MARCH 9, 2020, was always going to be a big day for Slack. The Monday after the start of daylight saving time in the United States brings the U.S. and Europe an hour closer together, and the extra hour of workday overlap between the two continents has traditionally resulted in a jump in simultaneous users on the digital messaging platform.
But that Monday, something unexpected happened.
Concerns about the coronavirus had been taking hold the previous week across the United States. Amazon, Apple, Facebook, and Google began to tell employees to work from home. Stanford University canceled in-person classes. South by Southwest called off its Austin festival completely. MGM postponed the launch of the 25th James Bond movie from Easter to Thanksgiving. Its title: No Time to Die.
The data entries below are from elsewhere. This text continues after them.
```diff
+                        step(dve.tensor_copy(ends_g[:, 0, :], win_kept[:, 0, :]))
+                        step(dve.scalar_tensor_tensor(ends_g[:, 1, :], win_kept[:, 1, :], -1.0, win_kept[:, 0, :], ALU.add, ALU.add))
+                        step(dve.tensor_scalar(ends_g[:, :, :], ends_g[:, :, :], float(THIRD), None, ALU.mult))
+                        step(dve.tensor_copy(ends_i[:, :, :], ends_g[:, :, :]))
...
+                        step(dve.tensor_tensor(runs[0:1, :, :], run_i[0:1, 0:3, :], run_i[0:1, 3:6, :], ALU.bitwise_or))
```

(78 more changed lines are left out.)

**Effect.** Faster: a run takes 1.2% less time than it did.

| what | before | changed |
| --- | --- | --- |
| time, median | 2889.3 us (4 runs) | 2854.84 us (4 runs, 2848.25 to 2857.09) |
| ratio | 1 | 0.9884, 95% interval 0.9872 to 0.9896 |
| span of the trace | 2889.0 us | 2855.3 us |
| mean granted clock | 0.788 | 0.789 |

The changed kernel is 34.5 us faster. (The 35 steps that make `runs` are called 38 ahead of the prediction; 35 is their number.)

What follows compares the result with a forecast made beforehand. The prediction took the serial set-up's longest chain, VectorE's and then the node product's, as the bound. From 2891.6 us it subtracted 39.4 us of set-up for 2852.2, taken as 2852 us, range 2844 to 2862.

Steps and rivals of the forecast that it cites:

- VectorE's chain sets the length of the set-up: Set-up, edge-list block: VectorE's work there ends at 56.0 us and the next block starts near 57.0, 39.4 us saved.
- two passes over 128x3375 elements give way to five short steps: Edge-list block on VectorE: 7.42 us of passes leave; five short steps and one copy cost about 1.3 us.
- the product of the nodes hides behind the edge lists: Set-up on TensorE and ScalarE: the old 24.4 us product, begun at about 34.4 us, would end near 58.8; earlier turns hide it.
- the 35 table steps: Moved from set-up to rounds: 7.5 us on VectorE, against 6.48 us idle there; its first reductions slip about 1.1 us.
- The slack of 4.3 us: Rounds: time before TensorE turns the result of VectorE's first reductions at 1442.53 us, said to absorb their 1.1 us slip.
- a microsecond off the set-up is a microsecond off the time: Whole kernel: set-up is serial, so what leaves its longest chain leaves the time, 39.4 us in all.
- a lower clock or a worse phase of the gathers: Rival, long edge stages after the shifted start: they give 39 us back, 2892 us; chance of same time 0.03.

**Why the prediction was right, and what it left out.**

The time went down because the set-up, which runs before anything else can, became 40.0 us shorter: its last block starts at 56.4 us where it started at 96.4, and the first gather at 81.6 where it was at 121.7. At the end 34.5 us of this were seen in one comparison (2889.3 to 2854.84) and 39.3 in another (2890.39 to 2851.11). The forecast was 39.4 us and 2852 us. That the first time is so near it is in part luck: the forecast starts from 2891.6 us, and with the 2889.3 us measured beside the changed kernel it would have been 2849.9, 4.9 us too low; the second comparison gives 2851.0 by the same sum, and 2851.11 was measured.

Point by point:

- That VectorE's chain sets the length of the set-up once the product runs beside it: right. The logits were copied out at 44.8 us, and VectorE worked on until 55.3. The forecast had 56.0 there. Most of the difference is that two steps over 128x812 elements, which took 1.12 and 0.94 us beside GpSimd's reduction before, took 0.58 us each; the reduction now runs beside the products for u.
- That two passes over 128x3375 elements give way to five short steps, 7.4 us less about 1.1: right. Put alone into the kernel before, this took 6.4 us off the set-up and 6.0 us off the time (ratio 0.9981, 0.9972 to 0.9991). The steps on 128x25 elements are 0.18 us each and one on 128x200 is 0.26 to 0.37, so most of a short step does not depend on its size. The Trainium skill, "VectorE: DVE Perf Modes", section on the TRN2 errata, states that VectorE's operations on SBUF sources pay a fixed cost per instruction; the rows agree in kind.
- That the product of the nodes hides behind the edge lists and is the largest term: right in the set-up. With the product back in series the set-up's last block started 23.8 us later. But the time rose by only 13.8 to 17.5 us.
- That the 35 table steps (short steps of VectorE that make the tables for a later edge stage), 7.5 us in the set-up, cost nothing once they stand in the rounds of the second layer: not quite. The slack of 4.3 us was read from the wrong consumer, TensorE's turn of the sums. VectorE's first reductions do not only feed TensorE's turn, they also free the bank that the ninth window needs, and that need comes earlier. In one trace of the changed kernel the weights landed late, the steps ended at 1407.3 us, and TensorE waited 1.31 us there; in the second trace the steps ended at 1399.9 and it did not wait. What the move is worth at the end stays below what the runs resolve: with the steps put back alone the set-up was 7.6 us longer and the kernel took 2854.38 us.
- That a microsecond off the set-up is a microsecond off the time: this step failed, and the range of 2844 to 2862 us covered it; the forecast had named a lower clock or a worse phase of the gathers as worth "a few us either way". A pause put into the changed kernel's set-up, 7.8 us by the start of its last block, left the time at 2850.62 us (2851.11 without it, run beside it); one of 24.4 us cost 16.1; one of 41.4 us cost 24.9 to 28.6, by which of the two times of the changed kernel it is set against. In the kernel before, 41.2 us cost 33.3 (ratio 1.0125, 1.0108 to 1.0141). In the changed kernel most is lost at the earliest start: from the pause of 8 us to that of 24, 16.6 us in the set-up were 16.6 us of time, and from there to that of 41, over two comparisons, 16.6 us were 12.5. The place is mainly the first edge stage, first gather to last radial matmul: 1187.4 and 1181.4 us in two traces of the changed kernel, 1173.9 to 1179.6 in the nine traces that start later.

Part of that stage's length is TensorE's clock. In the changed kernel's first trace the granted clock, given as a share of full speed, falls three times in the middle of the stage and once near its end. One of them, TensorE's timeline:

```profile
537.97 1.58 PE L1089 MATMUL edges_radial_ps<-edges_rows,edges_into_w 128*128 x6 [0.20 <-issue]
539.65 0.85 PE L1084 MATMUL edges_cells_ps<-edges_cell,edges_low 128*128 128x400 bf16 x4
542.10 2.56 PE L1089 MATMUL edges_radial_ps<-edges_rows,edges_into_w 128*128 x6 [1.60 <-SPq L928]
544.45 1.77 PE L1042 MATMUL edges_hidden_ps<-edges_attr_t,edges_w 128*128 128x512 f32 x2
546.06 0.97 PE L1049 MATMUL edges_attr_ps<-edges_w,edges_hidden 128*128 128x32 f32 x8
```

“We expected to see a spike on that Monday morning,” says Cal Henderson, Slack’s CTO. The company has “an internal channel that automatically posts when we set a new record,” and its automated chime went off more than once that day: Slack’s worldwide connected users hit an all-time high. The number of daily messages sent did, too. “We didn’t build Slack for a global pandemic,” says Henderson, just over a week after hitting this benchmark. “But it is hugely applicable to what’s happening in the world.”
Diese Geschichte stammt aus der May - June 2020-Ausgabe von Fast Company.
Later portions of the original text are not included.